RNASA-IMEDIR, Computer Science Faculty, University of A Coruña , 15071 A Coruña, Spain.
Universidad Estatal Amazónica UEA , Puyo, Pastaza, Ecuador.
J Proteome Res. 2018 Mar 2;17(3):1258-1268. doi: 10.1021/acs.jproteome.7b00861. Epub 2018 Feb 5.
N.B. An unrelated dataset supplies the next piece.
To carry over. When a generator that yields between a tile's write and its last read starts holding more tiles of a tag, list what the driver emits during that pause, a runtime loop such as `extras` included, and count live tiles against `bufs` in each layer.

The spatial distribution of genes in chromosomes seems not to be random. For instance, only 10% of genes are transcribed from bidirectional promoters in humans, and many more are organized into larger clusters. This raises intriguing questions previously asked by different authors. We would like to add a few more questions in this context, related to gene orientation inversions. Does gene orientation (inversion) follow a random pattern? Is it relevant to biological activity somehow? We define a new kind of network coined as the gene orientation inversion network (GOIN). GOIN's complex network encodes short- and long-range patterns of inversion of the orientation of pairs of gene in the chromosome. We selected Plasmodium falciparum as a case of study due to the high relevance of this parasite to public health (causal agent of malaria). We constructed here for the first time all of the GOINs for the genome of this parasite. These networks have an average of 383 nodes (genes in one chromosome) and 1314 links (pairs of gene with inverse orientation). We calculated node centralities and other parameters of these networks. These numerical parameters were used to study different properties of gene inversion patterns, for example, distribution, local communities, similarity to Erdös-Rényi random networks, randomness, and so on. We find clues that seem to indicate that gene orientation inversion does not follow a random pattern. We noted that some gene communities in the GOINs tend to group genes encoding for RIFIN-related proteins in the proteome of the parasite. RIFIN-like proteins are a second family of clonally variant proteins expressed on the surface of red cells infected with Plasmodium falciparum. Consequently, we used these centralities as input of machine learning (ML) models to predict the RIFIN-like activity of 5365 proteins in the proteome of Plasmodium sp. The best linear ML model found discriminates RIFIN-like from other proteins with sensitivity and specificity 70-80% in training and external validation series. All of these results may point to a possible biological relevance of gene orientation inversion not directly dependent on genetic sequence information. This work opens the gate to the use of GOINs as a tool for the study of the structure of chromosomes and the study of protein function in proteome research.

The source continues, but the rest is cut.